O Prémio de Melhor Novo Actor/Actriz foi para Abhimanyu Dassani da película “The Man Who Feels No Pain”, primeiro filme em que representou. “O realizador [Vasan Bala] foi a primeira pessoa que realmente acreditou em mim e fez-me sentir como um super-herói porque me fez acreditar em mim. Desde aí, foi um sonho tornado realidade”, assegurou o jovem.
Chen Kaige foi distinguido pela sua carreira
No filme, protagoniza um homem que domina artes marciais. Na realidade, nunca tinha praticado. “Comecei a treinar seis horas todos os dias e mais três horas de treino de ginástica e outras modalidades. Nos últimos três meses estive isolado, não falei com ninguém a não ser com o realizador para entrar na mentalidade da personagem”.
Olhando para trás, garante que o processo não foi duro. “Pareceu-me uma das melhores coisas da minha vida. Estava ansioso por cada dia de filmagem”.
Chen Kaige, que preside ao júri, foi agraciado com o “Spirit of Cinema Achievement Award” em reconhecimento de toda a sua carreira como realizador.
Uma selecção “excelente”
Em jeito de balanço, no final da entrega de prémios, o presidente do júri do IFFAM destacou que a selecção dos filmes era “excelente”. “Havia quatro ou cinco filmes que todos achávamos que iam ganhar um ou outro prémio.
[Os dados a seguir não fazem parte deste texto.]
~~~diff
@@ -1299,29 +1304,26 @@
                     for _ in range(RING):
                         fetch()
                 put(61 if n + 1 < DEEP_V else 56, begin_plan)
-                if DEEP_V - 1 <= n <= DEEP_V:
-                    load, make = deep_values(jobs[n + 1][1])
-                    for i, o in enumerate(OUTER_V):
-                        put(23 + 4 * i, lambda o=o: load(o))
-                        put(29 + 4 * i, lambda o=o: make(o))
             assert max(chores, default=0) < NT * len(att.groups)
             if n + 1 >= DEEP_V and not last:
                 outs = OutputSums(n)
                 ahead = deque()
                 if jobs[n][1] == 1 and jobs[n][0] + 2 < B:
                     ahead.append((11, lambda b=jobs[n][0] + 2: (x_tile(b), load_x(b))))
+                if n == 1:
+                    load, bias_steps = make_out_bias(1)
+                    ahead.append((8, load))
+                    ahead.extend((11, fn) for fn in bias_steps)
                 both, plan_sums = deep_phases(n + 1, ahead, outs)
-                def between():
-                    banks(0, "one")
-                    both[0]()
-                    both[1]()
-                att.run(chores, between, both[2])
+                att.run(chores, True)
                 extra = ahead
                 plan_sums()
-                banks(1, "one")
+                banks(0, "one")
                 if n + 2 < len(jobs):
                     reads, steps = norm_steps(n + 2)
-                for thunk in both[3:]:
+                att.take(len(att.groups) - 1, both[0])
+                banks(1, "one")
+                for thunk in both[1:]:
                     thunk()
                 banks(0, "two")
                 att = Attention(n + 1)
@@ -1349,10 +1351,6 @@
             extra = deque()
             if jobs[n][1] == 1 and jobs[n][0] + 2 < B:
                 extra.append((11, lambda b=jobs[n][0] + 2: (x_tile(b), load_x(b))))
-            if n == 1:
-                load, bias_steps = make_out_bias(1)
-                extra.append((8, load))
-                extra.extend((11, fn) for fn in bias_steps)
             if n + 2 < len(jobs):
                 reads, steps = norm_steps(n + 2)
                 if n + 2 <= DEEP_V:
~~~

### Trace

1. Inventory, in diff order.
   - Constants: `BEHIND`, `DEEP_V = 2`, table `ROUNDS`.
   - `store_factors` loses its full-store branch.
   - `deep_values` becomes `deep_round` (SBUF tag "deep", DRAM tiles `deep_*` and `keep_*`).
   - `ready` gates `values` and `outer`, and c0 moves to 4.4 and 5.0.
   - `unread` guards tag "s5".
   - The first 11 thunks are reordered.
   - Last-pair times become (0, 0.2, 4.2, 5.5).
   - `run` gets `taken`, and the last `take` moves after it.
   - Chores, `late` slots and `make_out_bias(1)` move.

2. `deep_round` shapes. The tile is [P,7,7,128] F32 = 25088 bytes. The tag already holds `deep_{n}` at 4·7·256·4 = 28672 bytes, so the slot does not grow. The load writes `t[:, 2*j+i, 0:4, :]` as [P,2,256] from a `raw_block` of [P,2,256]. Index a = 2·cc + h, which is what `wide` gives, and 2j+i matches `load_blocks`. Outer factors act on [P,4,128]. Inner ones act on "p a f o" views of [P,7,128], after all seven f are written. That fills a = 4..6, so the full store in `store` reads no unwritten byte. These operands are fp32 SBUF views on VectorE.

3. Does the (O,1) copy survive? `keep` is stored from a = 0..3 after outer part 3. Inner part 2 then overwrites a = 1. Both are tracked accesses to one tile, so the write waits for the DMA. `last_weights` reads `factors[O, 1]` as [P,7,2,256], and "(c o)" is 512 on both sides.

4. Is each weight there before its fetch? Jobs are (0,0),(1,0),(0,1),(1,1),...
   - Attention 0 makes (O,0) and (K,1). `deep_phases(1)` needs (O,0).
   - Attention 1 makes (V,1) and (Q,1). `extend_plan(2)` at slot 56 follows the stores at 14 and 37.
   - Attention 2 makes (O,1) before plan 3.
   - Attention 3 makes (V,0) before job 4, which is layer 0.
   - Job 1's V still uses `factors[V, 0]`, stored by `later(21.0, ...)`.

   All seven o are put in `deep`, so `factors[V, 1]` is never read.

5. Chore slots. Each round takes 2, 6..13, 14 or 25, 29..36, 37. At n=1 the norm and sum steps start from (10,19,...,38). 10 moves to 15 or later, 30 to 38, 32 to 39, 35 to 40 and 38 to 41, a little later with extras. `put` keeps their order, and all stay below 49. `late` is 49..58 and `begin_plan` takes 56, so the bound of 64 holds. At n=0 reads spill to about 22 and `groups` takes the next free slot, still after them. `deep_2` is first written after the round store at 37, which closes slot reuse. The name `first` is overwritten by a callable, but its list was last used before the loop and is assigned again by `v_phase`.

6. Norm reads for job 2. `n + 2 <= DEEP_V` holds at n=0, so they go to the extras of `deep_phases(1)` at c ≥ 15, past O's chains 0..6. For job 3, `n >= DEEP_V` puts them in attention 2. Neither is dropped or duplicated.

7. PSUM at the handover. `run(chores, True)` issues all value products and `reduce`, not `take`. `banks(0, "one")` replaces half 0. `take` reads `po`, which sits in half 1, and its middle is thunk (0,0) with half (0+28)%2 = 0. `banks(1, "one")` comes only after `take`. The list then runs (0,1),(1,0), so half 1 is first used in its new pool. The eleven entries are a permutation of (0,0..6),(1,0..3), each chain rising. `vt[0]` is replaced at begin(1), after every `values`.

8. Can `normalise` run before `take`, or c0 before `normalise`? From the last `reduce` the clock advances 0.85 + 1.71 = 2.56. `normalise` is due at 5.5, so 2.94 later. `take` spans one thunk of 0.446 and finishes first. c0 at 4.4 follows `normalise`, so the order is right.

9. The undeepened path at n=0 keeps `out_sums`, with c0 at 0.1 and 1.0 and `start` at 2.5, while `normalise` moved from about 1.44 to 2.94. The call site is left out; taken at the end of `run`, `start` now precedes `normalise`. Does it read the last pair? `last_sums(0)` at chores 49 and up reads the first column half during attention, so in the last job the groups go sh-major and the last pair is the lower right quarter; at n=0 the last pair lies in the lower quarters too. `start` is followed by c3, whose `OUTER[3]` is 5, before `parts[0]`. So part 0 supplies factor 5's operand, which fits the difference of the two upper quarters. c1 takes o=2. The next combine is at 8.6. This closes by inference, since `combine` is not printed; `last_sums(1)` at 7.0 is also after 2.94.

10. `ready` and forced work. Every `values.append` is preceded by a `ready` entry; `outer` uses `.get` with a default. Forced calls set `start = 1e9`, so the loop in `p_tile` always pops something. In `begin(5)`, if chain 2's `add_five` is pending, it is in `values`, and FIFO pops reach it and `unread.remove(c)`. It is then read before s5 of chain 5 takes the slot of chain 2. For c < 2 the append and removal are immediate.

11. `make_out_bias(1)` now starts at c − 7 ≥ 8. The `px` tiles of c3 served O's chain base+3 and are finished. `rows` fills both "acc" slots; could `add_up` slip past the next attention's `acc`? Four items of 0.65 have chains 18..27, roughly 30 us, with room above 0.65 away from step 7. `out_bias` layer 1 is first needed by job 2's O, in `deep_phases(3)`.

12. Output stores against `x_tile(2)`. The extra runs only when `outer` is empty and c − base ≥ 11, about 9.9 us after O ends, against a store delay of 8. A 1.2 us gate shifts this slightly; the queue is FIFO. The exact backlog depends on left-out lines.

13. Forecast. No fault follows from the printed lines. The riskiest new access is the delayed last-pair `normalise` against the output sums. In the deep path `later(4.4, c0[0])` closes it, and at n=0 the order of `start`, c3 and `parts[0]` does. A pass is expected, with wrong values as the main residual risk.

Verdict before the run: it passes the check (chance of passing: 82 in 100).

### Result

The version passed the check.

O que me impressionou é que todos os realizadores são muito novos e fizeram um excelente trabalho”, frisou o realizador chinês, Chen Kaige.
Paul Currie, realizador australiano, adjectivou de “espectacular” a selecção de filmes em competição no IFFAM e a actriz Tillotama Shome fez questão de mencionar em particular a película alemã “All Good” uma vez que “o tópico da violência é algo que pode tornar-se pesado e levar a julgamentos, mas fiquei muito impressionada porque é uma celebração da resiliência e conseguir isso sem julgar a personagem masculina é um feito incrível”. “A actriz fez as minhas entranhas contorcerem-se e o filme fez algo tão inexplicável mas importante”, sublinhou a actriz indiana.
Júri fez um balanço positivo dos filmes
Por sua vez o realizador bósnio Danis Tanovic apontou que “houve filmes diferentes” que o júri adorou por vários motivos. No fundo, explicou, “é difícil julgar e comparar filmes”. “Desta vez concentrámo-nos nos filmes de que gostávamos mesmo e em cada um, quando ficávamos impressionados com os actores decidíamos dar o prémio à actuação, quando era a realização, o prémio ia para o realizador. Felizmente, desta vez não foi difícil. Já estive em festivais em que no final os membros do júri não se falavam depois de tanta discussão”.
Chen Kaige tem uma abordagem ligeiramente diferente, defendendo que um filme é seleccionado porque há algo nele com que é possível as pessoas relacionarem-se, porque é isso que as comove.
A cerimónia de entrega de prémios juntou cerca de 800 convidados de todo o mundo no Centro Cultural de Macau.